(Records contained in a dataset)
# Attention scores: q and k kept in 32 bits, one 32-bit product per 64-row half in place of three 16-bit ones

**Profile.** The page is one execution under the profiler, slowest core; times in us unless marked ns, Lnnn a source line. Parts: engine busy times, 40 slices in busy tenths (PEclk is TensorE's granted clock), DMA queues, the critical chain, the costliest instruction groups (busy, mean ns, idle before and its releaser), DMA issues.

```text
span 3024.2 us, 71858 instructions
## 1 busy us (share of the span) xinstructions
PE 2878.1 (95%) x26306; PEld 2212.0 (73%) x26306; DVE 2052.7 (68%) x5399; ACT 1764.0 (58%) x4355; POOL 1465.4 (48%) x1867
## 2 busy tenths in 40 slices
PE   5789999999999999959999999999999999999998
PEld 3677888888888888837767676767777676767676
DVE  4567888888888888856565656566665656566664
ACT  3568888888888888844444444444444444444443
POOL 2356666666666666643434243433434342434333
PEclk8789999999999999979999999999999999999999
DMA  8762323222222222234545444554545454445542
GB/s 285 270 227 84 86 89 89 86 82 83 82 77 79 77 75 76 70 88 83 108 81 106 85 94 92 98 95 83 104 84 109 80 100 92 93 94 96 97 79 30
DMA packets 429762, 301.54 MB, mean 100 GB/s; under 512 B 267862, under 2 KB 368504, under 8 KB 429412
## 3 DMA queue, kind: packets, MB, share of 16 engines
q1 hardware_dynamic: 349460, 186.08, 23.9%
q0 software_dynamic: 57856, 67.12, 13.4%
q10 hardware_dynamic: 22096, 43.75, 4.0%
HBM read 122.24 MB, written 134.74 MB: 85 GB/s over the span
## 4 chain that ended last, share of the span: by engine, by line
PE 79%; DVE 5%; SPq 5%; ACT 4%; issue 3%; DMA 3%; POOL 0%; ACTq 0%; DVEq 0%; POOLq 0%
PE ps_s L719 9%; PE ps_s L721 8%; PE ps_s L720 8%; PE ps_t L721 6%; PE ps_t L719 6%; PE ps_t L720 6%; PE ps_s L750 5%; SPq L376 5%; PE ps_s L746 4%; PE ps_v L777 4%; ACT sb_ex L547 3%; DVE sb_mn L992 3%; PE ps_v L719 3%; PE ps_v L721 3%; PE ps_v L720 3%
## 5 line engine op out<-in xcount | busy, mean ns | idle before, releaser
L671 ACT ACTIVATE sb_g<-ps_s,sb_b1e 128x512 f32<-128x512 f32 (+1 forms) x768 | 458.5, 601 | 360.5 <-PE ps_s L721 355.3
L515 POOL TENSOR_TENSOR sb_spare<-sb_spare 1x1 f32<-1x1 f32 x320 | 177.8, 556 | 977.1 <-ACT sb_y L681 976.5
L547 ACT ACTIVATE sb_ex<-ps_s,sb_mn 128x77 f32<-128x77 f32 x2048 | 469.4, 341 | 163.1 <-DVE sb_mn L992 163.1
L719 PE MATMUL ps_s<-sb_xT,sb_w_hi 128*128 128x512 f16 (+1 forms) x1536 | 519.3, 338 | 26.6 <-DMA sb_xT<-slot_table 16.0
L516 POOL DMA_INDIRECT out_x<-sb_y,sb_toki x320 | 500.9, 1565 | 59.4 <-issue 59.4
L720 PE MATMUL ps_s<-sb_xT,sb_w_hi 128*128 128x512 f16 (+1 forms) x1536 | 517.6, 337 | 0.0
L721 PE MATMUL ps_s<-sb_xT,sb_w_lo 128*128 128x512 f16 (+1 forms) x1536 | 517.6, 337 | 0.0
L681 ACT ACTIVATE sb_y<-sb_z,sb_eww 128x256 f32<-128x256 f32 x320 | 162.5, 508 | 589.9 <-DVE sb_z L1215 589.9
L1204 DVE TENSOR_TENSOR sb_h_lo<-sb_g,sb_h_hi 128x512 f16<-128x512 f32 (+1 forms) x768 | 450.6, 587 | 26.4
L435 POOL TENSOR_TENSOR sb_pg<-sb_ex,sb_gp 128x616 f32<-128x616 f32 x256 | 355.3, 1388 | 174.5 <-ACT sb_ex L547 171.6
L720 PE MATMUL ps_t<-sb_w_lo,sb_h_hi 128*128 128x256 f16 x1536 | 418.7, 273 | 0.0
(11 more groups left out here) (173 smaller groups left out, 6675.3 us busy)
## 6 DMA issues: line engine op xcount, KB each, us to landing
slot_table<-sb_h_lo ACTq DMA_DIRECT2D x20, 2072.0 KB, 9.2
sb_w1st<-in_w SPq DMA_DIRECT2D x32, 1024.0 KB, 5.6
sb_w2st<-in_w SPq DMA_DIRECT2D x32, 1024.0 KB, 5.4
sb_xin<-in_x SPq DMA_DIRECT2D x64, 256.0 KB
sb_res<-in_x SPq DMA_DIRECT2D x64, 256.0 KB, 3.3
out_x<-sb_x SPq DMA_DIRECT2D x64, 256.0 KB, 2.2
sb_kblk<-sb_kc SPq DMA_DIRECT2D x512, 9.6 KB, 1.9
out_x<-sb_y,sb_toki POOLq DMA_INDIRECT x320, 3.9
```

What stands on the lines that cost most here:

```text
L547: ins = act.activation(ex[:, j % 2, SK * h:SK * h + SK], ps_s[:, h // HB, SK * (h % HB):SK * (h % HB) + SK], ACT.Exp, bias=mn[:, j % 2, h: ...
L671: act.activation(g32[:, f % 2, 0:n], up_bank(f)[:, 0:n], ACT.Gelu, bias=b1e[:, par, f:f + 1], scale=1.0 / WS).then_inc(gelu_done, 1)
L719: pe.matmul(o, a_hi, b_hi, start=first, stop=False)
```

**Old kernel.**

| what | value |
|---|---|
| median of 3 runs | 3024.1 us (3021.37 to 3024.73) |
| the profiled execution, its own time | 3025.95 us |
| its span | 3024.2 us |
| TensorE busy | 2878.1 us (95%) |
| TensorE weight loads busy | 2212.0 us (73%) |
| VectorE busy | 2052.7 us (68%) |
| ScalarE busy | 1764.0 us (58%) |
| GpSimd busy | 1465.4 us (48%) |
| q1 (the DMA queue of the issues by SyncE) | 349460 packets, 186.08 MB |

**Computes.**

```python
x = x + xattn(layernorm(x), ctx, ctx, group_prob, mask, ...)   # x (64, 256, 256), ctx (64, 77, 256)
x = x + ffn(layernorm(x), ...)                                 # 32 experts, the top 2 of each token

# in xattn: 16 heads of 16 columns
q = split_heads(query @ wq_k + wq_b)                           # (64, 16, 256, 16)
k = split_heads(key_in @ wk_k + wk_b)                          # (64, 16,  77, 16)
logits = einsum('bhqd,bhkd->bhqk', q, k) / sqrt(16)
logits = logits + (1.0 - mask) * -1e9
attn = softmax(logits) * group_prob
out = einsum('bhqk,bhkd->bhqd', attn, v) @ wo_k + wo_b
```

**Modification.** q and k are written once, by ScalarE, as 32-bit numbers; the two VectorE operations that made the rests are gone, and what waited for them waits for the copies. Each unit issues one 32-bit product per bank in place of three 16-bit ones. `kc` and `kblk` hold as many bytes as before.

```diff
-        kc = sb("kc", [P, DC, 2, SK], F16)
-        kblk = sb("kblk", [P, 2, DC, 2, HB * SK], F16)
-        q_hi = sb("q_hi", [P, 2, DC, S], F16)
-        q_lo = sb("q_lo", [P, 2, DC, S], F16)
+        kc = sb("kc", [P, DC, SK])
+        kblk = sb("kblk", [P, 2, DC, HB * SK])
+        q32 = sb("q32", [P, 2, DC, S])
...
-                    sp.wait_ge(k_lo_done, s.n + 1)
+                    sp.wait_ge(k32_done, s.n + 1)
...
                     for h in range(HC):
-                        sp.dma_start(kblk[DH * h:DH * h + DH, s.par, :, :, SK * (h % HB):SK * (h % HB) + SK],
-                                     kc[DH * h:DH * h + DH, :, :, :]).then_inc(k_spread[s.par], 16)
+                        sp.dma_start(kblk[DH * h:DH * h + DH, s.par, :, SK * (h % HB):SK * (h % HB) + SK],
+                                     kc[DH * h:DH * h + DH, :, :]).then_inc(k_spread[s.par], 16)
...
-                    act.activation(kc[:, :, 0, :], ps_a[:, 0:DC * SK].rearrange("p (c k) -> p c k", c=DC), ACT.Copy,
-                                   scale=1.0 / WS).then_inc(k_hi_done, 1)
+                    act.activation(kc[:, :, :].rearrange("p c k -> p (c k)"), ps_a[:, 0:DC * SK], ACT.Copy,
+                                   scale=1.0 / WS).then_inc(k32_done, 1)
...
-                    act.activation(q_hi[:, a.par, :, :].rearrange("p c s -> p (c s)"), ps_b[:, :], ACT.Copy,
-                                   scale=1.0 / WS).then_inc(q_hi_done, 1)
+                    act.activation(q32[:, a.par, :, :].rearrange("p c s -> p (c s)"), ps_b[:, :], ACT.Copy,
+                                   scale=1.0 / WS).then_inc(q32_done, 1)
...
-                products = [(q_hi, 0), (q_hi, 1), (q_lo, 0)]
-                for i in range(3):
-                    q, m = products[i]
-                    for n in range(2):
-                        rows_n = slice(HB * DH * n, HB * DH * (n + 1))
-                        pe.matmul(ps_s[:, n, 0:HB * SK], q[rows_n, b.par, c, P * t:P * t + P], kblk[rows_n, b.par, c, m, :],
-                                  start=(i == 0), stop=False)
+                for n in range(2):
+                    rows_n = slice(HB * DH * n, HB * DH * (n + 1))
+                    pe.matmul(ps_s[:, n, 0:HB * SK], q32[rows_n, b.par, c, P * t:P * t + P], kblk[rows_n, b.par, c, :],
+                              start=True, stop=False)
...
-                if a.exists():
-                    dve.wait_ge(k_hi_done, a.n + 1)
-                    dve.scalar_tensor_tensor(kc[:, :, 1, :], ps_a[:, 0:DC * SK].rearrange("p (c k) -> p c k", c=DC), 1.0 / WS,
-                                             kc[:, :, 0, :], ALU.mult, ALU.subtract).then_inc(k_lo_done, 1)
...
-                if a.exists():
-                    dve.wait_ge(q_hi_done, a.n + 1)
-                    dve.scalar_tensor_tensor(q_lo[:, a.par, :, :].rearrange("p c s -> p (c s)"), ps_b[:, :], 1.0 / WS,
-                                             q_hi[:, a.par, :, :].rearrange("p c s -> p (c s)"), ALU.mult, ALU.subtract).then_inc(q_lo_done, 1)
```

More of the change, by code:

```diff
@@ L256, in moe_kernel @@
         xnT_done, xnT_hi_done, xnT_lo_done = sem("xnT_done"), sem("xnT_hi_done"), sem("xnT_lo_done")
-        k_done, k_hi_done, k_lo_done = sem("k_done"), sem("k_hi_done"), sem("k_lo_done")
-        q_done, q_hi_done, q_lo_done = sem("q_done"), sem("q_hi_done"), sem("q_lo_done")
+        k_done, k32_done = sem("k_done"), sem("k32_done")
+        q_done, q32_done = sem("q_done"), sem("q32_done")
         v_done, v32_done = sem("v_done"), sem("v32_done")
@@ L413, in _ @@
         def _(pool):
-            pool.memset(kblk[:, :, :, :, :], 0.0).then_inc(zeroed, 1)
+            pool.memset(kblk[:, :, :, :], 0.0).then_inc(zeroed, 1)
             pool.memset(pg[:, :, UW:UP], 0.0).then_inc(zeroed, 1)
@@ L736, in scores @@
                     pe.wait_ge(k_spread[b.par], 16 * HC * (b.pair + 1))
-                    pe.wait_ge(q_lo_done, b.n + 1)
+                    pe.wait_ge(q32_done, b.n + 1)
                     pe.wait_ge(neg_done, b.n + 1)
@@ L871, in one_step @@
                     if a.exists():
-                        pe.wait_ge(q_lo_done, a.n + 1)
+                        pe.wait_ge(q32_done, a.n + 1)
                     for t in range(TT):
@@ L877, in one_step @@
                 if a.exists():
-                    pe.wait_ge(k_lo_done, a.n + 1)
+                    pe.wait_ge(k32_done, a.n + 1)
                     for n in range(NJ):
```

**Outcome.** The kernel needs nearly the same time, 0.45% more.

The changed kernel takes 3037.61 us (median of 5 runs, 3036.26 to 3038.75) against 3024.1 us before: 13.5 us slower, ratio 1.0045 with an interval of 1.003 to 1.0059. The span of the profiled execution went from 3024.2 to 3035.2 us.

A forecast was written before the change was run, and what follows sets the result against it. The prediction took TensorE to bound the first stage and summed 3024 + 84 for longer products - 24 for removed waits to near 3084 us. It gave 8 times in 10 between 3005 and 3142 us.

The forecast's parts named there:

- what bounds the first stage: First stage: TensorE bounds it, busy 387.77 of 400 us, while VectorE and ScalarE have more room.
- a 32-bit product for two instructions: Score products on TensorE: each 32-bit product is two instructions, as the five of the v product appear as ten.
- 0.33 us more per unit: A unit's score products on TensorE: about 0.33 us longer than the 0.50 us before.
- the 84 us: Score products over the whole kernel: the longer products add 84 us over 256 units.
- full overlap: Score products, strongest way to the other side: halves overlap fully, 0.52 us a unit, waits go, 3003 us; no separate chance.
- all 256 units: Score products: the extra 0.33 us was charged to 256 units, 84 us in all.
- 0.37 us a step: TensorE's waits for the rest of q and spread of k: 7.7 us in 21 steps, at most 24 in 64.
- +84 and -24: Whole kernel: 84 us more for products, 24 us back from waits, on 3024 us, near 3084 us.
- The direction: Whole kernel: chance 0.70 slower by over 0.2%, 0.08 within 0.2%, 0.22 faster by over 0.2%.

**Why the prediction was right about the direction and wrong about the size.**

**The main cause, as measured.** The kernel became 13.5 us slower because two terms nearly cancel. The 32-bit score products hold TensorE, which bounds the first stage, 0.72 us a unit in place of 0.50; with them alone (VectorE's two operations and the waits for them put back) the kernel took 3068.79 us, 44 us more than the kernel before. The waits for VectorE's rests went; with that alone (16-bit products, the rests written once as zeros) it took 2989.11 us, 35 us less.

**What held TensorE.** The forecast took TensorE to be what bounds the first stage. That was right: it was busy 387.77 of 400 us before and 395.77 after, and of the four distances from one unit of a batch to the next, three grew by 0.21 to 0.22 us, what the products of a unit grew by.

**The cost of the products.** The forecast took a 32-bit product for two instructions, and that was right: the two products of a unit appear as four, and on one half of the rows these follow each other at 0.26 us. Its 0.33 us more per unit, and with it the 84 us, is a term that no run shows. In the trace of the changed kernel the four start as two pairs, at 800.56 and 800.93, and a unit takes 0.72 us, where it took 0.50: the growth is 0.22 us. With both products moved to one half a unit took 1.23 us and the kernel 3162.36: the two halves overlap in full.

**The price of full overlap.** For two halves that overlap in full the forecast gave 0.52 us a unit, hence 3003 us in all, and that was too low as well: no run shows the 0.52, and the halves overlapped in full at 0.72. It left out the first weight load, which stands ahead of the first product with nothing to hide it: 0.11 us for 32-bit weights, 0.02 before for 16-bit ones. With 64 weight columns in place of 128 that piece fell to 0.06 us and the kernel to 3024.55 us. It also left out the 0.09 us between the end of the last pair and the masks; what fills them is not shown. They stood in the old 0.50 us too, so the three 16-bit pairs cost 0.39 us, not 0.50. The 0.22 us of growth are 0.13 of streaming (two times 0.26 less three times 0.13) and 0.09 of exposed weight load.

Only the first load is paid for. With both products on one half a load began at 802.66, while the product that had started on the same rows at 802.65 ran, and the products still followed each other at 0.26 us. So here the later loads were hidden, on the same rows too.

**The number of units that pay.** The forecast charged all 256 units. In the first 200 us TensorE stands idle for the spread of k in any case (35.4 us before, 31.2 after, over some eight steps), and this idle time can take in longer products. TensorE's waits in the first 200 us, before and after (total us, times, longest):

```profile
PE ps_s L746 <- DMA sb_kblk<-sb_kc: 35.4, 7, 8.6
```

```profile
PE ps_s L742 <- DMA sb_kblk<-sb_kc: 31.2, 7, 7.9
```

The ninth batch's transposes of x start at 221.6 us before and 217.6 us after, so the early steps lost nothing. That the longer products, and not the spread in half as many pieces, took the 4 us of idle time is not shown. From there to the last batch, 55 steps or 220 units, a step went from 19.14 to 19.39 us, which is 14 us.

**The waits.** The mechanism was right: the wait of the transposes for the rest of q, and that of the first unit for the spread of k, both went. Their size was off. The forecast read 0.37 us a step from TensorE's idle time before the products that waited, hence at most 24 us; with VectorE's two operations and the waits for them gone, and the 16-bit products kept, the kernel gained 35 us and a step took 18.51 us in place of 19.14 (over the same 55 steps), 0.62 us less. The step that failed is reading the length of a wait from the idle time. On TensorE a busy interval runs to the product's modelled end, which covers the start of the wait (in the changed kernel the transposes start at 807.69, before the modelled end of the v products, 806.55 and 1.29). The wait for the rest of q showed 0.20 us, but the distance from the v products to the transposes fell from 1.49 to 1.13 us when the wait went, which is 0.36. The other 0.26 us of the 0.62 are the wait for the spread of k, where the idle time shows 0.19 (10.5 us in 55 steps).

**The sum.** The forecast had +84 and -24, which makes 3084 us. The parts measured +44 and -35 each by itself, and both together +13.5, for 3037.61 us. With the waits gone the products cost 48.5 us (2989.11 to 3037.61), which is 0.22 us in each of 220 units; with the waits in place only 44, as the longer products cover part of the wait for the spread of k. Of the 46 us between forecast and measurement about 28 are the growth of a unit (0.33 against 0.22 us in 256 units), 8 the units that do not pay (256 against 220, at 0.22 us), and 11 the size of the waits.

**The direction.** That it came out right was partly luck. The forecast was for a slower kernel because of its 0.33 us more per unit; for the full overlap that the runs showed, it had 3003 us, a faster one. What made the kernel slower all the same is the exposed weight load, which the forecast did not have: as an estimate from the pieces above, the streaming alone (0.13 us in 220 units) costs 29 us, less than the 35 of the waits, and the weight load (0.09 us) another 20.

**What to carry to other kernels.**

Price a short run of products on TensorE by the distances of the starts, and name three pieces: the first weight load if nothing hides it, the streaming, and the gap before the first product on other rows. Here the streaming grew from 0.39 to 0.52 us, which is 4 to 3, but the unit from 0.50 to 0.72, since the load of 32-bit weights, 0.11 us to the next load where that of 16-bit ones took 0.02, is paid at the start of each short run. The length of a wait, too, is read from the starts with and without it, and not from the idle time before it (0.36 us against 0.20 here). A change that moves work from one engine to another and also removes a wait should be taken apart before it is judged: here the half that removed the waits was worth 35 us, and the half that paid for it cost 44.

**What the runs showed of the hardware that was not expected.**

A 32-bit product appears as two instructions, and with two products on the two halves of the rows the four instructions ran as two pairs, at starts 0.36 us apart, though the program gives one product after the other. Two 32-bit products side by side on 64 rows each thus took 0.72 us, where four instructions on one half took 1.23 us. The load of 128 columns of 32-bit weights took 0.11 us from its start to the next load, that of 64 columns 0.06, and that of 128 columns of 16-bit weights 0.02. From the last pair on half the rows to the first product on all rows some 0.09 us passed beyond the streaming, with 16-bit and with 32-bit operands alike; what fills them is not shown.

* _TASK DESCRIPTION_:
Going through the entries above, show each line that contains "packets".

* _SOLUTION FOR THIS EXERCISE_:
DMA packets 429762, 301.54 MB, mean 100 GB/s; under 512 B 267862, under 2 KB 368504, under 8 KB 429412
## 3 DMA queue, kind: packets, MB, share of 16 engines
| q1 (the DMA queue of the issues by SyncE) | 349460 packets, 186.08 MB |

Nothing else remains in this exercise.